关键词: 关键词：点云语义分割, 无监督领域自适应, 迁移学习, 微调, 深度学习

Abstract:

Abstract: An unsupervised domain adaptation for LiDAR semantic segmentation method is proposed to deal with the problem of excessive data required for semantic segmentation network training in outdoor large-scale scenes. The method uses a modified RandLA-Net for semantic segmentation using a small number of point clouds from the SPTLS3D’s real world data as target objects. The model finishes the pre-training of the segmentation network on SensatUrban， and completes the transfer task by minimizing the domain gap between the source and target domains. The RandLA-Net losses the global features of the original point cloud in the encoding process， so an additional method of obtaining global information to join the network decoding is proposed. In addition， for getting the differentiated information， the weights of the local attention module of RandLA-Net is changed to use the difference between the features of each point and the average features of its neighbors. The experiments show that the mean intersection over union of the network are 54.3% on SemanticKITTI and 71.91% on Semantic3D. The mIoU of the pre-trained network after fine-tuning are 80.05%， which is 8.83 percentage points better than training directly.

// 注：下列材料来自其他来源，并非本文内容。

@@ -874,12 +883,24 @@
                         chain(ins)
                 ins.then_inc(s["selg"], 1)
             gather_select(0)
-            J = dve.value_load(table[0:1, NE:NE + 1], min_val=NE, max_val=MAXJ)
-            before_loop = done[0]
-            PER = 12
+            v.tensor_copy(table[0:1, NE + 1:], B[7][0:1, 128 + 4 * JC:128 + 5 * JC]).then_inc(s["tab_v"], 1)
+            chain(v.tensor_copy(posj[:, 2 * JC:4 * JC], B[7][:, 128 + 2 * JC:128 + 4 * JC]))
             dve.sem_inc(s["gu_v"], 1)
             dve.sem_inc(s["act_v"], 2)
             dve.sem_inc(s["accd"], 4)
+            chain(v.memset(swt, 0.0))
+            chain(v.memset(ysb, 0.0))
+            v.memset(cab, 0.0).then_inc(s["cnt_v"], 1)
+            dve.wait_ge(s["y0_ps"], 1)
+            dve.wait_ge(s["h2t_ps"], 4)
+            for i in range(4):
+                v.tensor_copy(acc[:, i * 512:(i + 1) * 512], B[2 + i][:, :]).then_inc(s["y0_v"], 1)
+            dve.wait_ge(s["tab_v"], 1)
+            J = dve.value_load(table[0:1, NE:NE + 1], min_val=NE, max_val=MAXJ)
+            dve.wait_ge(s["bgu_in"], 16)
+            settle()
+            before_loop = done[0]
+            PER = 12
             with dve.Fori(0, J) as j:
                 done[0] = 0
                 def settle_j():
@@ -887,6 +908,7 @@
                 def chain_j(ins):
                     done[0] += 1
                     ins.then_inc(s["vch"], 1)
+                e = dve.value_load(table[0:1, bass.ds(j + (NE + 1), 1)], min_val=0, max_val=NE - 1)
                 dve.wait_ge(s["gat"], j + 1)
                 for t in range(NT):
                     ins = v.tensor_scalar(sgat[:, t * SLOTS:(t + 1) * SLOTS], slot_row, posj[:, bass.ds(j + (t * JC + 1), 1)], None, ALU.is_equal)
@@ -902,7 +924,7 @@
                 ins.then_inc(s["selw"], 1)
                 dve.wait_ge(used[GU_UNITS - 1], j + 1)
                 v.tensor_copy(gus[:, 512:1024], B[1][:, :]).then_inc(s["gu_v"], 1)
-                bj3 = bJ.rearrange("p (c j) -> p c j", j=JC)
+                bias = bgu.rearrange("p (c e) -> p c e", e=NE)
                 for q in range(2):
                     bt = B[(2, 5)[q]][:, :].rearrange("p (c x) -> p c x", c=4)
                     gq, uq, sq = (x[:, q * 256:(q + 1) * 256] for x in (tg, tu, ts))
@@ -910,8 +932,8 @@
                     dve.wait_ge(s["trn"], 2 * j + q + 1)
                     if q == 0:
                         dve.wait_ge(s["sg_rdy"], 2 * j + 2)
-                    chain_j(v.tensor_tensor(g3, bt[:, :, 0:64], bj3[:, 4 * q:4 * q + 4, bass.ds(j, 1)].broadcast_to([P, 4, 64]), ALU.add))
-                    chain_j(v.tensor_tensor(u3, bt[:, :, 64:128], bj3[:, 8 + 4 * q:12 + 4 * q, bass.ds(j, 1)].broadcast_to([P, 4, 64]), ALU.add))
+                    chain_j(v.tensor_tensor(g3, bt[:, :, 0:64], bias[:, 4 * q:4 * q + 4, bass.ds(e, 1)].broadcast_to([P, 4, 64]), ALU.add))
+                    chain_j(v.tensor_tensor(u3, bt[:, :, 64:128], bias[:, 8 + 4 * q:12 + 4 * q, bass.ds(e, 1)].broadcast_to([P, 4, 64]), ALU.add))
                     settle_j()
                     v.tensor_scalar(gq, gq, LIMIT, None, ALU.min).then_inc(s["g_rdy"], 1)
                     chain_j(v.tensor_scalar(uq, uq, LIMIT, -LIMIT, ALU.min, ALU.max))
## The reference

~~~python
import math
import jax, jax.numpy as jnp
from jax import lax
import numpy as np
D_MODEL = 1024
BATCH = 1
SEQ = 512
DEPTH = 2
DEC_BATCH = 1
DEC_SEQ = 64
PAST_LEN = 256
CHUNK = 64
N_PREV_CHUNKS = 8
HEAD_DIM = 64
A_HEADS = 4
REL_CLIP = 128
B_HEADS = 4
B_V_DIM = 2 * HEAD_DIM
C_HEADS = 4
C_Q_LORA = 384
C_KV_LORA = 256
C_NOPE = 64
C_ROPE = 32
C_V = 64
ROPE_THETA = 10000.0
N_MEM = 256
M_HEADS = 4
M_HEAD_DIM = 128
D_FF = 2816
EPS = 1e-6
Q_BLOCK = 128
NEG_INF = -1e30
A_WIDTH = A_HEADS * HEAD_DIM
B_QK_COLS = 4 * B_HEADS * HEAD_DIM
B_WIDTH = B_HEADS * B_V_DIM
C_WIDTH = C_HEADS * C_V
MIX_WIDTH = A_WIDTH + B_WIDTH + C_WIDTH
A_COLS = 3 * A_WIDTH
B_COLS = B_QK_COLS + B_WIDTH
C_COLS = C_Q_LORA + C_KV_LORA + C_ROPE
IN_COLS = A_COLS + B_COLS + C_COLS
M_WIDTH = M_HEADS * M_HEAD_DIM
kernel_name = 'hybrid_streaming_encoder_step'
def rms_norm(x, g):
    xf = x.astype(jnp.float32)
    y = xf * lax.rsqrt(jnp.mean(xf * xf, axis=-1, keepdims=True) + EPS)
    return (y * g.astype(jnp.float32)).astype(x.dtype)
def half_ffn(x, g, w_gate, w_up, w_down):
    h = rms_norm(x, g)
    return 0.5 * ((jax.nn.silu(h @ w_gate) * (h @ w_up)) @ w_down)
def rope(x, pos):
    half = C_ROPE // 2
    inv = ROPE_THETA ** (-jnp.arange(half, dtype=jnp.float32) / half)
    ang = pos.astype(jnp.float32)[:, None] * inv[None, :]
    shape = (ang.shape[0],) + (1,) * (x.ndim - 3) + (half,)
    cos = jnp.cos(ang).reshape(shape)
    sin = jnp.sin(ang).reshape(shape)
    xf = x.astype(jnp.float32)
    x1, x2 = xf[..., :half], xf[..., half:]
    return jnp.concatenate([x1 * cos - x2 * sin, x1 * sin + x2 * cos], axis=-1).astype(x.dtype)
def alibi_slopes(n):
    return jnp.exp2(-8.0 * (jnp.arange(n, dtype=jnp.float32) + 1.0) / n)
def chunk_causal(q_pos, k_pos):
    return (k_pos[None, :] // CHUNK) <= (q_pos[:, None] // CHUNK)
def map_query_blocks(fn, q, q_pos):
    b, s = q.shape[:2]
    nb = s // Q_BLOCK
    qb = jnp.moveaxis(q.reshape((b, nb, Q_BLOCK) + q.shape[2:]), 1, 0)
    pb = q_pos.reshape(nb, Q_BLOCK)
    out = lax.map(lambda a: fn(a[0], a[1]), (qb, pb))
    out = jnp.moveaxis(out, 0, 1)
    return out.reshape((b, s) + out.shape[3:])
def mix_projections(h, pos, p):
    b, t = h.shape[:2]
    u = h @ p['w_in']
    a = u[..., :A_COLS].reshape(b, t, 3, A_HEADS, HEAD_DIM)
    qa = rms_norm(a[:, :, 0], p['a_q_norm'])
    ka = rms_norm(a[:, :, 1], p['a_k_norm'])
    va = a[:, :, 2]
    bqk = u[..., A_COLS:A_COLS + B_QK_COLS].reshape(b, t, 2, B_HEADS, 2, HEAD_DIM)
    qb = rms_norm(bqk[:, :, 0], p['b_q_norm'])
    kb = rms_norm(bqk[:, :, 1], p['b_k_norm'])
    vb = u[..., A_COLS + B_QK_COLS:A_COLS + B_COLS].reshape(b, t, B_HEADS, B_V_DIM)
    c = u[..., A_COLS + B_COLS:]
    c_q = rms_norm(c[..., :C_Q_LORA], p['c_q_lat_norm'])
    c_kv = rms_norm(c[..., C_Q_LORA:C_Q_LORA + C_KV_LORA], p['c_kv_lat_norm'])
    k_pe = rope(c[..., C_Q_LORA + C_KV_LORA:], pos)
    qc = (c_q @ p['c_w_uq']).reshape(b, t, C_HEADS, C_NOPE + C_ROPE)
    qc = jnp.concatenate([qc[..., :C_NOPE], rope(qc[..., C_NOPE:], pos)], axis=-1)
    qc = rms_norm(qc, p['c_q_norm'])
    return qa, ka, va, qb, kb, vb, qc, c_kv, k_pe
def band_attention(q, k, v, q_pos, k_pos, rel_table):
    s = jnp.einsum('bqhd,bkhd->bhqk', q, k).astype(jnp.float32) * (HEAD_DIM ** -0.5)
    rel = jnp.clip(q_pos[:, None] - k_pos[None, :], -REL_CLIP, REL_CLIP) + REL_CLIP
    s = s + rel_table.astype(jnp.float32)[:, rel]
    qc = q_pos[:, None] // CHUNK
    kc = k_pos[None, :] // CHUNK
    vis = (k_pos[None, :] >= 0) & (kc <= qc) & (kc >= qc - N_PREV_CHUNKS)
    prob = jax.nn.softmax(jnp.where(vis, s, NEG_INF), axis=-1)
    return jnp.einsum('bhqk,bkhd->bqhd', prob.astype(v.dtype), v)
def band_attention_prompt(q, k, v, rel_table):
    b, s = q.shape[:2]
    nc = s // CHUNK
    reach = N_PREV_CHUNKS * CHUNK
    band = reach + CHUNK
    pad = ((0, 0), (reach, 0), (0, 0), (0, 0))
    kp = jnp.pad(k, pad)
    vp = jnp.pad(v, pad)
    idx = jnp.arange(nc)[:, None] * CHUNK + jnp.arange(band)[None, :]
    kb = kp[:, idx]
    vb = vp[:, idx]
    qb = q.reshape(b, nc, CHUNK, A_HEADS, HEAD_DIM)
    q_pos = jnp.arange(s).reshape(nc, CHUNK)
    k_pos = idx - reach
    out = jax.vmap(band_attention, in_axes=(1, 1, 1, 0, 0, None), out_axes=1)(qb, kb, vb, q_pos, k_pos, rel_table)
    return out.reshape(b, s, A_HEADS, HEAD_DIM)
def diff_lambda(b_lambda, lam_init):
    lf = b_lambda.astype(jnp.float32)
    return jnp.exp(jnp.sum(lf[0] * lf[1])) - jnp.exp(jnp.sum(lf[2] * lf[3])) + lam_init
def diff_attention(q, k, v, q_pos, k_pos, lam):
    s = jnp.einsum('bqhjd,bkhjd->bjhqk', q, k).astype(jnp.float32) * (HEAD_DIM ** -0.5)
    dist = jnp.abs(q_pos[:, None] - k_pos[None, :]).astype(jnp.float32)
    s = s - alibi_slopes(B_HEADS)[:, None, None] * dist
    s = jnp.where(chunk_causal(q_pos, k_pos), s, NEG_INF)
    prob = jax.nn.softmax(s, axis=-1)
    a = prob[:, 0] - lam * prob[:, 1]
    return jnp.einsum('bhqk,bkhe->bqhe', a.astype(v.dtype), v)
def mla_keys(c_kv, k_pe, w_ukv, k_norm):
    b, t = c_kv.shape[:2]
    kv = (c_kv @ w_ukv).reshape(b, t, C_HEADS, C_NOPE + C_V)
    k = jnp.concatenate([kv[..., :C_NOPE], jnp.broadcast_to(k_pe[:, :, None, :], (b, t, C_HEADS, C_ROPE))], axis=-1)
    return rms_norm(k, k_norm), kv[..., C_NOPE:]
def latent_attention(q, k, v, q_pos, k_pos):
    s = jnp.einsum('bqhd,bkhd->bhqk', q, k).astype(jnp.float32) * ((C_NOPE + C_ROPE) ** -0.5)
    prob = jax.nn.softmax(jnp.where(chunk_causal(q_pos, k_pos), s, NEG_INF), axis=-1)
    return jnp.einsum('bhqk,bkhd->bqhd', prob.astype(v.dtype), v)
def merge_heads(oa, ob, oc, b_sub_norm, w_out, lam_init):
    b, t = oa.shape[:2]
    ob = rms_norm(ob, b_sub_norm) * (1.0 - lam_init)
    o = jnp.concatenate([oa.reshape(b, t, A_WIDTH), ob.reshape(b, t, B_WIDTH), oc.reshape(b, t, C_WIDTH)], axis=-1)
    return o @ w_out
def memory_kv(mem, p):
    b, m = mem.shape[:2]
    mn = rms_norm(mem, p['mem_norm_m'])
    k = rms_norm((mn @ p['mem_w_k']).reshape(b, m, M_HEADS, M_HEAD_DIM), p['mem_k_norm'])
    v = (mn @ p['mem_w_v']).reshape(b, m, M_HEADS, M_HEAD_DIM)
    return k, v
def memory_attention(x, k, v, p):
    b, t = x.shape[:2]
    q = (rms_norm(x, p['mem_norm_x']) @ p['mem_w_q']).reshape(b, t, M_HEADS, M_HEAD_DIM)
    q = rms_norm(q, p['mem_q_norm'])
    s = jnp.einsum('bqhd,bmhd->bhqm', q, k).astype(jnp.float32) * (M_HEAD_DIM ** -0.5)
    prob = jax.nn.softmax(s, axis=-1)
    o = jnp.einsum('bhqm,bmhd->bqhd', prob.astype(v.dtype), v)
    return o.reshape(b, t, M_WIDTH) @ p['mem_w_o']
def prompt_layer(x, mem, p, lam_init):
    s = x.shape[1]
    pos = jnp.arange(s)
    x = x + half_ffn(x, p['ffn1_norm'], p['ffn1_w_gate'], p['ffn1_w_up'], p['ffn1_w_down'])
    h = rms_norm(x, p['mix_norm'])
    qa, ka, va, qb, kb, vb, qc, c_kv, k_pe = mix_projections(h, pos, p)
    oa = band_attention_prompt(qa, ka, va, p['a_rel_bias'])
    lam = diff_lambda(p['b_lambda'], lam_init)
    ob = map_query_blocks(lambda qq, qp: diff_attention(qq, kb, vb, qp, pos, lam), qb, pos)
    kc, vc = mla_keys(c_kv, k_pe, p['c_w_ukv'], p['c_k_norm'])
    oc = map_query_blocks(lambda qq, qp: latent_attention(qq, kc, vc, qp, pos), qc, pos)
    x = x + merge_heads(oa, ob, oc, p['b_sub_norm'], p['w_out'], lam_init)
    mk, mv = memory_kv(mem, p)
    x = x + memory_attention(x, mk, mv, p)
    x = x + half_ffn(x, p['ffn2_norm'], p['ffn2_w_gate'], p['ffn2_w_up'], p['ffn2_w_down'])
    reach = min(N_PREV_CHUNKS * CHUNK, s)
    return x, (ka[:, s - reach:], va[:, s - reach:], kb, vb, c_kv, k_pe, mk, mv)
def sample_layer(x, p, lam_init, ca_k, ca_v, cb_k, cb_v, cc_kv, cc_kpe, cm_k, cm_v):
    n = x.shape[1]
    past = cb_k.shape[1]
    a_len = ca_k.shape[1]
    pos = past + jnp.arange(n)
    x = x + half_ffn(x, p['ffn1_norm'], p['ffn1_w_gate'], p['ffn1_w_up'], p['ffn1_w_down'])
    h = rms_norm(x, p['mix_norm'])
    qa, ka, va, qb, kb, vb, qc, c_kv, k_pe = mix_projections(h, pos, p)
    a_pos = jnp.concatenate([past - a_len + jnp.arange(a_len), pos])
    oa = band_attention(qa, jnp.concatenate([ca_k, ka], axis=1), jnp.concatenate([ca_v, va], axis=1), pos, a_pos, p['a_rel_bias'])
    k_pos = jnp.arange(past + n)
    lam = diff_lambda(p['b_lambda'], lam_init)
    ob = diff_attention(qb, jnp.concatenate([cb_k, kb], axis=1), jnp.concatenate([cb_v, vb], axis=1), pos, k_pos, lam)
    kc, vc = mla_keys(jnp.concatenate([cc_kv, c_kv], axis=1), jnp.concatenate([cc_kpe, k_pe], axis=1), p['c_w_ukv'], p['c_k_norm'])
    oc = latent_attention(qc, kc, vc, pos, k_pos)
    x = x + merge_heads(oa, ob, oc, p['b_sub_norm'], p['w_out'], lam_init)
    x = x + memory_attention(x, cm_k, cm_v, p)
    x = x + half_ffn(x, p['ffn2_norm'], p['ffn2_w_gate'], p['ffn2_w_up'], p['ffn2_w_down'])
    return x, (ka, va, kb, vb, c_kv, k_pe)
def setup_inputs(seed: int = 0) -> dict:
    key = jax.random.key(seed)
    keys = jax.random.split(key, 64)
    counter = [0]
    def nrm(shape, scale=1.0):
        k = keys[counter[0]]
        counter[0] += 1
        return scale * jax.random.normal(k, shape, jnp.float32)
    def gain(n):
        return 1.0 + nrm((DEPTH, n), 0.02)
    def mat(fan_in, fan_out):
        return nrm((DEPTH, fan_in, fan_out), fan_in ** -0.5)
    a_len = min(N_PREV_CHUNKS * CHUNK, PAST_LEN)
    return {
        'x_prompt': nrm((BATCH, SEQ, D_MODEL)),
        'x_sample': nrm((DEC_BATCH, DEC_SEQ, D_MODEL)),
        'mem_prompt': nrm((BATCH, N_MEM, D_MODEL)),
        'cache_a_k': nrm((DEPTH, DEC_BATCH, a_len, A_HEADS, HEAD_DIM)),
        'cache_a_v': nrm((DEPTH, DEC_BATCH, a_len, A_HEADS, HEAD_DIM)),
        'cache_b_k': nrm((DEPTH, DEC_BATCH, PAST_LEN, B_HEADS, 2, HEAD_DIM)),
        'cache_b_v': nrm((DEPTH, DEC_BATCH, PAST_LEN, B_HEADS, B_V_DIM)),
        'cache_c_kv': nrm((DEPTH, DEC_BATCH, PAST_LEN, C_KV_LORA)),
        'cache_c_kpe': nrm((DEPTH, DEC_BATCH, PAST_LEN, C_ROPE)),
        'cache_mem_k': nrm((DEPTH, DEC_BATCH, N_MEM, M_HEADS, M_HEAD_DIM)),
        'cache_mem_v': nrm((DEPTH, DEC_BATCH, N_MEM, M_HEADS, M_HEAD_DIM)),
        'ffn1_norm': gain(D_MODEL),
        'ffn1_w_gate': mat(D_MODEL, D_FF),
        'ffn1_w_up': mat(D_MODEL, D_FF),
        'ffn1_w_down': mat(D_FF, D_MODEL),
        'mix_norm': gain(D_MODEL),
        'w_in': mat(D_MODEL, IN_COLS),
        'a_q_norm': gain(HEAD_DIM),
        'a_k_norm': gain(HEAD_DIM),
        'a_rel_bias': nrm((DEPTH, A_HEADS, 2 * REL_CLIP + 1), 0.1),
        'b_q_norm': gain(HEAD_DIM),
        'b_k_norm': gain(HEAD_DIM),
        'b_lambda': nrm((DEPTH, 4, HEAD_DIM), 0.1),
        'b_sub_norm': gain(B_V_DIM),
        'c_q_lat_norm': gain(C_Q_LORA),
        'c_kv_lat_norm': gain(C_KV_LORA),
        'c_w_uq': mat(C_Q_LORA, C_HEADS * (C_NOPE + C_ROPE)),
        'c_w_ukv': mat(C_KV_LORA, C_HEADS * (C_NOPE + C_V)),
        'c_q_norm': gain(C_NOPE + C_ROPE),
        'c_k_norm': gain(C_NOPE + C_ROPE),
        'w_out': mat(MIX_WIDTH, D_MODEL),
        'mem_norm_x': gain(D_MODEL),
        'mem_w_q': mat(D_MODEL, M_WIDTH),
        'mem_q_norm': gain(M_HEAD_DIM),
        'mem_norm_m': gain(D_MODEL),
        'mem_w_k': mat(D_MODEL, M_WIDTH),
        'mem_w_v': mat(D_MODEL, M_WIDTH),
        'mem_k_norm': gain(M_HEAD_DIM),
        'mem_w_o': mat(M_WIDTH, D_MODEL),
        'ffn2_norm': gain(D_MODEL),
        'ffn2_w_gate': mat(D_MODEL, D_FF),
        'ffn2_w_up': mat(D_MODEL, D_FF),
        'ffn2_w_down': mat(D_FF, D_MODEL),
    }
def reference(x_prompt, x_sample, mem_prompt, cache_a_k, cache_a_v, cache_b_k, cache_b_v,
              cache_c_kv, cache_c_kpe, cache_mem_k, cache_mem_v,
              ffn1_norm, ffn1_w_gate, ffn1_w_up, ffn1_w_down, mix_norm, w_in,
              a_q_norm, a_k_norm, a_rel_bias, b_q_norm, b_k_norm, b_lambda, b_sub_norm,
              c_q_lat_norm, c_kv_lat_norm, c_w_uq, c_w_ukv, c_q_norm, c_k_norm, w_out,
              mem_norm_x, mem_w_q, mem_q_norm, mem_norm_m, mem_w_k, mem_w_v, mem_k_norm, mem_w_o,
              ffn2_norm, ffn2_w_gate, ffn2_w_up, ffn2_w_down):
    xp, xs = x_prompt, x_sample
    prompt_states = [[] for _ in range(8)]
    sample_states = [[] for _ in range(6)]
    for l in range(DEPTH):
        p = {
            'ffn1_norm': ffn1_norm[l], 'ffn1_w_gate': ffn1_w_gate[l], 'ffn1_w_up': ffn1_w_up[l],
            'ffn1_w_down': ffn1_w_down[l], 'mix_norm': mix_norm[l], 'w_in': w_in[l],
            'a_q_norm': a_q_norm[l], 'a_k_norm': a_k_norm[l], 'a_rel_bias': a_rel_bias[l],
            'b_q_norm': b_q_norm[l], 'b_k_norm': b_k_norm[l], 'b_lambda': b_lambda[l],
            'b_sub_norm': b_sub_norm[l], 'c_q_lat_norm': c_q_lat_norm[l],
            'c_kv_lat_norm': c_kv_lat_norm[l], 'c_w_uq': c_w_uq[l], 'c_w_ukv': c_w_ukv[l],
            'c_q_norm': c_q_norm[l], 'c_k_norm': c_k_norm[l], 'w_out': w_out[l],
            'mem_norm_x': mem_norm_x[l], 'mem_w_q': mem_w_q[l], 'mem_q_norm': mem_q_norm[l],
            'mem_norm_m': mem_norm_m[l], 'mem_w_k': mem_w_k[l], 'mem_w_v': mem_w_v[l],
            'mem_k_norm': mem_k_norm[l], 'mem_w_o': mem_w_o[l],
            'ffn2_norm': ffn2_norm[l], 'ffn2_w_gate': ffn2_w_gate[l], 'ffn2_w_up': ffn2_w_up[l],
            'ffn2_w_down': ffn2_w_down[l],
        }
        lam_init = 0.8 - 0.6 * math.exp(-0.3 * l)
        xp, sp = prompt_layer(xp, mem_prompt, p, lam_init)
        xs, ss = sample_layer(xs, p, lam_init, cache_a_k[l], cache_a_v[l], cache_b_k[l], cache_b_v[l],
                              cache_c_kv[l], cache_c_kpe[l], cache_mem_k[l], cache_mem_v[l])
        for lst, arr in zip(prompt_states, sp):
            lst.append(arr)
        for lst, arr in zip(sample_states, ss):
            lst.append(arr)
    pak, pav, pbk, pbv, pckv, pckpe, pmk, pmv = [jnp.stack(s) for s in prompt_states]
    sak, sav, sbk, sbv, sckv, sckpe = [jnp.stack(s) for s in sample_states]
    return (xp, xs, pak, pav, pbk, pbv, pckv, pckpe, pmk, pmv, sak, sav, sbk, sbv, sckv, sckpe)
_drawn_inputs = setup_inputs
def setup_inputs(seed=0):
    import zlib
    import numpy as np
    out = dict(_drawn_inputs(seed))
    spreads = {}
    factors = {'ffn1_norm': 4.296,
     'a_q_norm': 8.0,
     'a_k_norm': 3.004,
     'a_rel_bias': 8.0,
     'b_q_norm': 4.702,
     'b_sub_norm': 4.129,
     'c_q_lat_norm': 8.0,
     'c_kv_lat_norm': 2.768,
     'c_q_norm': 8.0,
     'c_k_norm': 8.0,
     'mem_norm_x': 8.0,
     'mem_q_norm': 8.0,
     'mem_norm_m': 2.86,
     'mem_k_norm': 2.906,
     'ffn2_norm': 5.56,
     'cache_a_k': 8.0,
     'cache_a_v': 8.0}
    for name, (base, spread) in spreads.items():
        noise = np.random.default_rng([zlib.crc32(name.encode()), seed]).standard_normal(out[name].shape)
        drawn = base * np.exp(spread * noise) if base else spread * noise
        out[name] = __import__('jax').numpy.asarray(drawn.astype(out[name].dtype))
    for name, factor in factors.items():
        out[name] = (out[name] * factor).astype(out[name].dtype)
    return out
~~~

Key words: Key words: point cloud semantic segmentation, unsupervised domain adaptation, transfer learning, fine-tune, deep learning

中图分类号:

TP393

胡崇佳, 刘金洲, 方立. 基于无监督域适应的室外点云语义分割[J]. 计算机与现代化, 2024, 0(01): 74-79.

HU Chong-jia, LIU Jin-zhou, FANG Li. Unsupervised Domain Adaptation for Outdoor Point Cloud Semantic Segmentation[J]. Computer and Modernization, 2024, 0(01): 74-79.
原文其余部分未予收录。